鋼材は鉄を主成分とする金属で、強度や耐久性に優れていることから様々な用途に用いられていますが、空気や水分と触れることでさびやすいという欠点が知られています。
防錆にはメッキなどの表面処理が有効です。
表面に別の金属を被膜として形成することで効果を発揮します。
効果は、種類によって異なります。
最も一般的な亜鉛のものは、鉄よりもイオン化傾向の大きい亜鉛が空気や水分と反応して酸化亜鉛を生成することで表面を守ります。
酸化亜鉛は、鉄よりもはるかに耐食性が高いためさびを防ぐ効果があります。
亜鉛の他に、クロムやニッケルなども効果を発揮します。
クロムは、鉄よりイオン化傾向が小さいため鉄が酸化されるのを防ぐ効果があります。
ニッケルは、鉄よりも硬く耐食性が高いため表面を保護します。
メッキ加工は防錆に非常に効果的です。
鋼材を長期間使用したい場合には、この加工を施すことで錆びによる劣化や損傷を防ぐことができます。

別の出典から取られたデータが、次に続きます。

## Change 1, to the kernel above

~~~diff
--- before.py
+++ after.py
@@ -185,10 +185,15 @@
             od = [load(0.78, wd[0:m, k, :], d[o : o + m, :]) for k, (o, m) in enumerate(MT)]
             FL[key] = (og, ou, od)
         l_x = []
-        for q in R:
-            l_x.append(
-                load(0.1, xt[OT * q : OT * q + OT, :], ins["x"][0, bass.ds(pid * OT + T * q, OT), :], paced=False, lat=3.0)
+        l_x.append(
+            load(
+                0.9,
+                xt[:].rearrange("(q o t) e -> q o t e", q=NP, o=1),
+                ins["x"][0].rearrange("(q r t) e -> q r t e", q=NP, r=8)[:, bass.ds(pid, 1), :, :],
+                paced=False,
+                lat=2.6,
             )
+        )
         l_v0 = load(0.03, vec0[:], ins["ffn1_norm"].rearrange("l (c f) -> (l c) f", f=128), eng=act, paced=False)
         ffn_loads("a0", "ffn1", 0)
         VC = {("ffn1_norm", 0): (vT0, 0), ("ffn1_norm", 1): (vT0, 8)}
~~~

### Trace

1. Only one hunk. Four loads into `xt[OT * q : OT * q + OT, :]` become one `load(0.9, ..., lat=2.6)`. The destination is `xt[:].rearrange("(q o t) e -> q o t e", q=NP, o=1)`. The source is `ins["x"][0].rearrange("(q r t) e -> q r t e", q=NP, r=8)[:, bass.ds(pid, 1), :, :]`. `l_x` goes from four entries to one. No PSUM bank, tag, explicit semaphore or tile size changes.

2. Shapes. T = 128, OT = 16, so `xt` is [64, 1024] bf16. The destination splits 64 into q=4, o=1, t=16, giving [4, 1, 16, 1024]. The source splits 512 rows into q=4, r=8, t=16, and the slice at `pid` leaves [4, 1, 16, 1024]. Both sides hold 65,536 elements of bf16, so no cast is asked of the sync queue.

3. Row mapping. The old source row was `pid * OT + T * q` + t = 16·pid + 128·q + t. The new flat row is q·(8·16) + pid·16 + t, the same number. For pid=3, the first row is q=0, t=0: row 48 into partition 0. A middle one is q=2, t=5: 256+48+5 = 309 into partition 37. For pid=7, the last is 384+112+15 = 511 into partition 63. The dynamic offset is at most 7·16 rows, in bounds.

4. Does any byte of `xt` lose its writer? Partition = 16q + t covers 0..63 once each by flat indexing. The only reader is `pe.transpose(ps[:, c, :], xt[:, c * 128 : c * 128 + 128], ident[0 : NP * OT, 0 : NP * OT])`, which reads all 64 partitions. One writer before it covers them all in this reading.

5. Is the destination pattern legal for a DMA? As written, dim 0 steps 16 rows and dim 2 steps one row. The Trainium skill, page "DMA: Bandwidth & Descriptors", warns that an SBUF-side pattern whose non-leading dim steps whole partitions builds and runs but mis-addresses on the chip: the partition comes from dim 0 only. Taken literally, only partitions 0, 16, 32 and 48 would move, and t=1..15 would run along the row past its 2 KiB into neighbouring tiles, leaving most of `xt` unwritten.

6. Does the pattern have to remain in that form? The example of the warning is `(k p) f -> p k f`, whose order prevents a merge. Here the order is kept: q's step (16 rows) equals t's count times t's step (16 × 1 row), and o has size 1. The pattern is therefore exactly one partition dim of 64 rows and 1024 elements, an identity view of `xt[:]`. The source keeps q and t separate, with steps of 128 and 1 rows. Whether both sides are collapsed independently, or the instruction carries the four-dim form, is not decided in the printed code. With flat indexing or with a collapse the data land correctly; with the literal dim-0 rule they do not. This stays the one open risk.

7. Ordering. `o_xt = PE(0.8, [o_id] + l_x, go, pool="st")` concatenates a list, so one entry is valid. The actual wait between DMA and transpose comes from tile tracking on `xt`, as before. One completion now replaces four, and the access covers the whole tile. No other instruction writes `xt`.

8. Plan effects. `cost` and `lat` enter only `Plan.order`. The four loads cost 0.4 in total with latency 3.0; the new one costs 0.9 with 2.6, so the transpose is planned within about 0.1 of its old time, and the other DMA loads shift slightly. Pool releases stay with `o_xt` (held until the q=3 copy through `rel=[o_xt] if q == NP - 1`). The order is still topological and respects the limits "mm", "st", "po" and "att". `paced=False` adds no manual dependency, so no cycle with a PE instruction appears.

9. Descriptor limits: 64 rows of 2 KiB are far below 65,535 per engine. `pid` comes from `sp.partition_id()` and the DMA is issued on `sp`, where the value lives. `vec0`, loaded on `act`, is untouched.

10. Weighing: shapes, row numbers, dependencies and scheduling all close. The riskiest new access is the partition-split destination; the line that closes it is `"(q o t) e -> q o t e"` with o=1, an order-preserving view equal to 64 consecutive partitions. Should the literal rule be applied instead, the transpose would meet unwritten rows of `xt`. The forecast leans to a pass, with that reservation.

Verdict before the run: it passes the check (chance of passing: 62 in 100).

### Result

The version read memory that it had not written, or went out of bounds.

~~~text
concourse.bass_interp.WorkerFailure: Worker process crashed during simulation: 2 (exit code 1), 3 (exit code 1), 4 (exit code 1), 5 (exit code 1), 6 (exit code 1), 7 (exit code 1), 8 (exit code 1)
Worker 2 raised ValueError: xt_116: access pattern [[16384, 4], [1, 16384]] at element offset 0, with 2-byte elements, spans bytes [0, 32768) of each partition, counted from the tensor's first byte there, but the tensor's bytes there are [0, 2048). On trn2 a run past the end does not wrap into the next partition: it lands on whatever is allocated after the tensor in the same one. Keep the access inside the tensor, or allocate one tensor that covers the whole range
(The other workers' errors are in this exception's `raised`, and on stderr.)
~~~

加工による効果を高めるには、メッキの厚みを厚くする事や密着性を高める事に加え表面を滑らかにする事や厚みを厚くすることがあります。
加工層が厚くなると表面をより効果的に保護することができ、密着性を高めることで加工層が剥がれにくくなり効果が長持ちします。
表面を滑らかにすることで、空気や水分の接触をより防ぐことができます。
加工の際には、表面をきれいにしてから行うことが重要です。
表面に汚れや油分が残っていると、密着性が低下し、防錆効果が低下する可能性があります。